• _EXERCISE PROMPT_
Transcribe exactly each line of the entries, from the opening line to the line with "min(i, 1) + 1)", with both of those lines included.

• _INPUT FOR THIS TASK_

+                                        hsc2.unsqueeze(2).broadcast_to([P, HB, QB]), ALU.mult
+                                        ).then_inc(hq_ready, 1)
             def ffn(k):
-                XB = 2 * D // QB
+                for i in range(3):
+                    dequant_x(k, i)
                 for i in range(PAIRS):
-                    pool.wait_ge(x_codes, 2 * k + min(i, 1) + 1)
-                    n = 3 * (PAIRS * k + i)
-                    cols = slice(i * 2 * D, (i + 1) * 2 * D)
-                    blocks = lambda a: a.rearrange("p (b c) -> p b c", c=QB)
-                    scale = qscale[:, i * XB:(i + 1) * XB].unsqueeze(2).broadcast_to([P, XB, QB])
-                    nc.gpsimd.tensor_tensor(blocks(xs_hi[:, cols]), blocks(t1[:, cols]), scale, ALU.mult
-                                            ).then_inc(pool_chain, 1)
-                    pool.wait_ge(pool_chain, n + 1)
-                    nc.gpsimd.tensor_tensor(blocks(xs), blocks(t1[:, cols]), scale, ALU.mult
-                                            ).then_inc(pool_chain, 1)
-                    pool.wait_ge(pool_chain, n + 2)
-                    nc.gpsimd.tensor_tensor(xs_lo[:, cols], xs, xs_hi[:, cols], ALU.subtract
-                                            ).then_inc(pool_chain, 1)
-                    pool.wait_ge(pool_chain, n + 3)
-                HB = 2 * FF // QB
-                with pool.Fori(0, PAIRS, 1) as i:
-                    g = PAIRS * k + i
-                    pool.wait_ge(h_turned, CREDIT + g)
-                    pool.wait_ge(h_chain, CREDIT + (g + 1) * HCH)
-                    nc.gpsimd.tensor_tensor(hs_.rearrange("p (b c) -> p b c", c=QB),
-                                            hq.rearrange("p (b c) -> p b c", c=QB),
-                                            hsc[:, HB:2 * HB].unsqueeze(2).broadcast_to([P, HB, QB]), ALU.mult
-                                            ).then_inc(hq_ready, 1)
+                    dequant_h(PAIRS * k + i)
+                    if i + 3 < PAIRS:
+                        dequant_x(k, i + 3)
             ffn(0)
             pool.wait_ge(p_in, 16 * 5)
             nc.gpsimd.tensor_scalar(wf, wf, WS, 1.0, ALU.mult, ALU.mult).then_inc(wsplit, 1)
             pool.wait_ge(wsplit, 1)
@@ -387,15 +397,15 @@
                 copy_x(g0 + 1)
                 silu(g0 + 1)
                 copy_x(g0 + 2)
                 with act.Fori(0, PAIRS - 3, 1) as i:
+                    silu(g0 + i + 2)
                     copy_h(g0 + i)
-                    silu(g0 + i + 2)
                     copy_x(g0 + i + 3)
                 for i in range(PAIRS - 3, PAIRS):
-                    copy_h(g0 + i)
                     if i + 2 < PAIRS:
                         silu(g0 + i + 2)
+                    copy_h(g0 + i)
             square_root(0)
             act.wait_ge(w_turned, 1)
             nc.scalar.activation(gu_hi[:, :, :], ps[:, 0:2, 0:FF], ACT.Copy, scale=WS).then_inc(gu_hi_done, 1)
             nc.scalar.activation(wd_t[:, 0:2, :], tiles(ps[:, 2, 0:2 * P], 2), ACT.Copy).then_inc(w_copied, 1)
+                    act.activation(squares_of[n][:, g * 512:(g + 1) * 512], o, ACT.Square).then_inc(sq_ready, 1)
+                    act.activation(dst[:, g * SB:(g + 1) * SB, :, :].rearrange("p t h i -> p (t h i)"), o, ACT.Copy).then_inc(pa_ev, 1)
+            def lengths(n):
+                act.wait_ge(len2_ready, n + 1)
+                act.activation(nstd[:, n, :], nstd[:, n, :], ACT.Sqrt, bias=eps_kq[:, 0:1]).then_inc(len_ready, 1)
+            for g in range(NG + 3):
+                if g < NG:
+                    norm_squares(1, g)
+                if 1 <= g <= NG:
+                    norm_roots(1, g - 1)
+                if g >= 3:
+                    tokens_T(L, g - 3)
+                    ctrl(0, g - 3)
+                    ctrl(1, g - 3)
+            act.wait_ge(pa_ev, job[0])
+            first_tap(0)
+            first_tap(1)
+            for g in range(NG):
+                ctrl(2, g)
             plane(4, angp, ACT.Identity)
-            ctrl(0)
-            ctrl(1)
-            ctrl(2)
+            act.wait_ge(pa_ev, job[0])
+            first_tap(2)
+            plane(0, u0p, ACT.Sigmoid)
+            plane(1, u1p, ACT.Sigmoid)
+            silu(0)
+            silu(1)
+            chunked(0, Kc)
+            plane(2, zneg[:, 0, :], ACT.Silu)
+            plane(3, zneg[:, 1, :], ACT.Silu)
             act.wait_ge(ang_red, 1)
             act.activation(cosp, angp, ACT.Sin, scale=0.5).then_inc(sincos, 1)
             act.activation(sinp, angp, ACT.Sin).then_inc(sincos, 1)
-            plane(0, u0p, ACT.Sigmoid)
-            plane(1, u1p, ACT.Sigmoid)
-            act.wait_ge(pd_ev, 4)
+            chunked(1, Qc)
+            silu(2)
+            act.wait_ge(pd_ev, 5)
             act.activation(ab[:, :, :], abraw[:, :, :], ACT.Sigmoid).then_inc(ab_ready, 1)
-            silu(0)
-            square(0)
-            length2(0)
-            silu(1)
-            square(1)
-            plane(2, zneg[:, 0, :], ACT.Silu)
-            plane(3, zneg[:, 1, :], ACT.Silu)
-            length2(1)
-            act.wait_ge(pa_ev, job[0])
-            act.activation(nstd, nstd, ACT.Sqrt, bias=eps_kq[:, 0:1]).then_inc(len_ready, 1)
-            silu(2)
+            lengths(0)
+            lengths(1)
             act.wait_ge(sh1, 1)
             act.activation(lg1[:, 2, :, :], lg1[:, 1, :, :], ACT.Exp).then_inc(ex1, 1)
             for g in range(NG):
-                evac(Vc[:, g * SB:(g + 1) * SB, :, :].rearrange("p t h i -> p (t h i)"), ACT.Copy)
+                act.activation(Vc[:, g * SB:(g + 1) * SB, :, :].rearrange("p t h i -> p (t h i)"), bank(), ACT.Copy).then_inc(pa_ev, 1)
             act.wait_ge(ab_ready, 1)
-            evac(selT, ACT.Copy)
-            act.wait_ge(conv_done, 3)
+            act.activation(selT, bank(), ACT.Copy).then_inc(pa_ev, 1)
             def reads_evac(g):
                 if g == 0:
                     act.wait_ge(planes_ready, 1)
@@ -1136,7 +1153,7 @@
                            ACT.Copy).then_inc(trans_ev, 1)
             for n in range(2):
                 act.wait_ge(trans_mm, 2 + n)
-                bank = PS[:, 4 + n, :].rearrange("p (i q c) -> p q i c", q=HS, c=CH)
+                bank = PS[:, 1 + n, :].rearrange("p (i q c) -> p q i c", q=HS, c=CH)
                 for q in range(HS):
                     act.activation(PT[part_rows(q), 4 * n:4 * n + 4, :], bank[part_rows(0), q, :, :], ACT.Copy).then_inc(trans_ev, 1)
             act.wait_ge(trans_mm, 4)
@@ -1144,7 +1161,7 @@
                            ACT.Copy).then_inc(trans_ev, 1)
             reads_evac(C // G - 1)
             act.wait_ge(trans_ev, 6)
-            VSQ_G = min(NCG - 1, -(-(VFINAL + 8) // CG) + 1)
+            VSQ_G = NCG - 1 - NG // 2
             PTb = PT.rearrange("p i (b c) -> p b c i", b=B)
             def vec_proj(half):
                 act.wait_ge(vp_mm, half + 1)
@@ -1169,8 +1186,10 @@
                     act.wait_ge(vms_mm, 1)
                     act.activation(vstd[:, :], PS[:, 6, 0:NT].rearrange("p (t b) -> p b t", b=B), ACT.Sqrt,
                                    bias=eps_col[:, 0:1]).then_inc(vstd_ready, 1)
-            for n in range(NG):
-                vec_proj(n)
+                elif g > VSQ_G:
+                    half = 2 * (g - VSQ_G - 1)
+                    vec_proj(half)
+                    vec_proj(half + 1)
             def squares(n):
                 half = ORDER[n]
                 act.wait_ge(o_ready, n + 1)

• _RESULT FOR THIS EXERCISE_
+                                        hsc2.unsqueeze(2).broadcast_to([P, HB, QB]), ALU.mult
+                                        ).then_inc(hq_ready, 1)
             def ffn(k):
-                XB = 2 * D // QB
+                for i in range(3):
+                    dequant_x(k, i)
                 for i in range(PAIRS):
-                    pool.wait_ge(x_codes, 2 * k + min(i, 1) + 1)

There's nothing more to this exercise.